Claro, o movimento também voltou a ganhar força no país justamente após Georgia Meloni ser eleita a primeira-ministra da Itália.

Apropriação

À BBC, o antropólogo brasileiro David Nemer, da Universidade da Virgínia, nos EUA, afirmou que esse movimento da Itália reflete algo que a direita mais radical vem fazendo em diversos cantos do mundo: se apropriando de obras conhecidas e distorcendo seus significados. Ele disse:

“Fazem isso porque buscam uma literatura para endossar e teorizar sua própria existência. E nada mais convincente, para fazer isso, do que pegar autores e obras já amplamente lidos e, de certa forma, aceitos na sociedade. Vemos eles se apropriando de clássicos de Roma e Grécia antiga até os mais atuais, livros como ‘1984’ de George Orwell, e ‘O Senhor dos Anéis’, de Tolkien.”

Nemer ainda explicou como “O Senhor dos Anéis” se encaixa dentro dessa esfera da extrema direita.

“Frodo (protagonista da história) é pequeno, frágil, totalmente oprimido pelo sistema. Na lógica deles, nós somos os hobbits lutando contra esse sistema globalista. E vamos lutar contra todas as forças do sistema para vencer o mal. Eles usam muito isso, veem esse homem comum branco como sendo o oprimido nessa nova ordem mundial, que é o globalismo.”

O jornalista americano John Last, que reside na Itália e passou os últimos anos estudando essa ligação entre a obra e a direita italiana, corroborou essa ideia em entrevista à rádio americana CBC.

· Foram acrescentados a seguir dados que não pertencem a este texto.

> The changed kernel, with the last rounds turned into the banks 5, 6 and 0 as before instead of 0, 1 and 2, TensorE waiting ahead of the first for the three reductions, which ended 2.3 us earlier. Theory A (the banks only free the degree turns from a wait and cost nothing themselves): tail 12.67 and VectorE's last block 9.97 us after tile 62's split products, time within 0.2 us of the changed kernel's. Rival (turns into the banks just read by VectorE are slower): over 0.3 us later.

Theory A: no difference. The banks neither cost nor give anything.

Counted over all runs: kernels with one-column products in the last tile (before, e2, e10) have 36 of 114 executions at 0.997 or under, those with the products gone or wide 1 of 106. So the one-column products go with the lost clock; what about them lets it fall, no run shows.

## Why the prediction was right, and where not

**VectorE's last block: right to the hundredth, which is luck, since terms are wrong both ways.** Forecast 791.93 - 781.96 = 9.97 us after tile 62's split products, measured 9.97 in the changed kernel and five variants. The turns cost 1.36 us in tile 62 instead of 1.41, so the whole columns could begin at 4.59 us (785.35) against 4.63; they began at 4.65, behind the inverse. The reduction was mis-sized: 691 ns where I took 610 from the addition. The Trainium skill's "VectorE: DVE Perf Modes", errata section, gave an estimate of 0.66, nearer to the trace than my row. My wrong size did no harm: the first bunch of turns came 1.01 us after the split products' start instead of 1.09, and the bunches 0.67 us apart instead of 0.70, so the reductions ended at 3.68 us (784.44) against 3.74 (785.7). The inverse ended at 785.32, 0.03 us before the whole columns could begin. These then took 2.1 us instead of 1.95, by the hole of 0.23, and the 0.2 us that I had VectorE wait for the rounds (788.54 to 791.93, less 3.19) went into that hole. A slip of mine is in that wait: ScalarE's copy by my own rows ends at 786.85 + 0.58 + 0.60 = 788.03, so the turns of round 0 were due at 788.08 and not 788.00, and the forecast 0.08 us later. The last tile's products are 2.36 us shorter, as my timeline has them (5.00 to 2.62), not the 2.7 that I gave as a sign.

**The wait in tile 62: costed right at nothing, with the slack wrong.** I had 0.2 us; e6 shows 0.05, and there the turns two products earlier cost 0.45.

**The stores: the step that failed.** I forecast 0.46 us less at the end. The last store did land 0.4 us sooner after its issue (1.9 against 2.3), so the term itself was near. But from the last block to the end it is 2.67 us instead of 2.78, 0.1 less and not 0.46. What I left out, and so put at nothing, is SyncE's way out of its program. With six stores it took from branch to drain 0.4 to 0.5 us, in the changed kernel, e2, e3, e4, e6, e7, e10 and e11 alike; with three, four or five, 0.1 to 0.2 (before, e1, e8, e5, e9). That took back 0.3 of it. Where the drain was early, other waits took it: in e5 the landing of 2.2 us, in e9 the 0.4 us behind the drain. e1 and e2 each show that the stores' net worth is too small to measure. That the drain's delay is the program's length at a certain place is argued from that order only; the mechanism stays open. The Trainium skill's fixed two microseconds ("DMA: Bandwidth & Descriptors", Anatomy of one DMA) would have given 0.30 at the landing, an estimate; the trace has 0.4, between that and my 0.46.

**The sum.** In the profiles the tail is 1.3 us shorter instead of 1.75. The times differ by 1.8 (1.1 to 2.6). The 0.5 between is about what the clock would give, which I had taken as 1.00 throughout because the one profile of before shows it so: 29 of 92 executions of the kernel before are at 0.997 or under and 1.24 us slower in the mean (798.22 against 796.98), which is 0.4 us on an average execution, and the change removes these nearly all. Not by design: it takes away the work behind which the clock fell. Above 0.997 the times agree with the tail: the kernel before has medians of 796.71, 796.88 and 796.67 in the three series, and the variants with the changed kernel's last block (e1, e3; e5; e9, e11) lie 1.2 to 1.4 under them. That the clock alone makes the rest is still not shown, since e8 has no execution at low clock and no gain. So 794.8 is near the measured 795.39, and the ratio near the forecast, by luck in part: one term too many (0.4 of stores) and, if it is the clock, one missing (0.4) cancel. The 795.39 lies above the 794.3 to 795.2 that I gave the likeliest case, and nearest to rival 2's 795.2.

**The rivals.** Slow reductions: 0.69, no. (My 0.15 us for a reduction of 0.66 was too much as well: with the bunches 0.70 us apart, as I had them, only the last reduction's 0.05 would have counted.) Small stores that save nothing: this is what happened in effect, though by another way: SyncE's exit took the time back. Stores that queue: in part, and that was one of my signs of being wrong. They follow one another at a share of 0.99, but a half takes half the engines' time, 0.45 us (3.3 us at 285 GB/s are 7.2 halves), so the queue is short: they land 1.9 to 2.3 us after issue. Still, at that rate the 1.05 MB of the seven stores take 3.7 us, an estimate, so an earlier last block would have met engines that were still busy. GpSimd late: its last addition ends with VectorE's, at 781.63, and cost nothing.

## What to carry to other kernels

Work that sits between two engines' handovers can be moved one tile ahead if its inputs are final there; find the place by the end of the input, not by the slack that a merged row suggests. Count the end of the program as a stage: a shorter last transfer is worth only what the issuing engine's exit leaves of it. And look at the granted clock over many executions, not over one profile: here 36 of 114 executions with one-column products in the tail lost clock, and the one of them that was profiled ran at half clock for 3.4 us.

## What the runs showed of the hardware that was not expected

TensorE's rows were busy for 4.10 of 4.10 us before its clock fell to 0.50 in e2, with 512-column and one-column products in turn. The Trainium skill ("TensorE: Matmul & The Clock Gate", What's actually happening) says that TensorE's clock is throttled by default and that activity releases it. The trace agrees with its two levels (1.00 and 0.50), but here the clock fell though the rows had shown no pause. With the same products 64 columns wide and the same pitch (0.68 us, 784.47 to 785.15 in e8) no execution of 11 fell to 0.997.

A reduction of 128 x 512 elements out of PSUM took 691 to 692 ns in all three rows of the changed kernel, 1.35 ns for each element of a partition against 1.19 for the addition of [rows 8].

“Esse grupo não vê ‘O Senhor dos Anéis’ como uma simples história folclórica, uma luta do bem contra o mal, mas veem nessa mesma história muito temas de progresso, modernidade, batalha pela identidade do passado e um um futuro que nós, na América do Norte, realmente não pensamos quando lemos esses textos.”

Já o jornalista Reinaldo José Lopes, da Universidade de São Paulo (USP), pesquisador das obras de Tolkien e fundador de um site especializado em “O Senhor dos Anéis”, acredita que a obra é vista pela direita italiana como um desejo de conter a imigração no país. Esta foi, inclusive, uma das bandeiras defendidas por Georgia Meloni durante sua campanha.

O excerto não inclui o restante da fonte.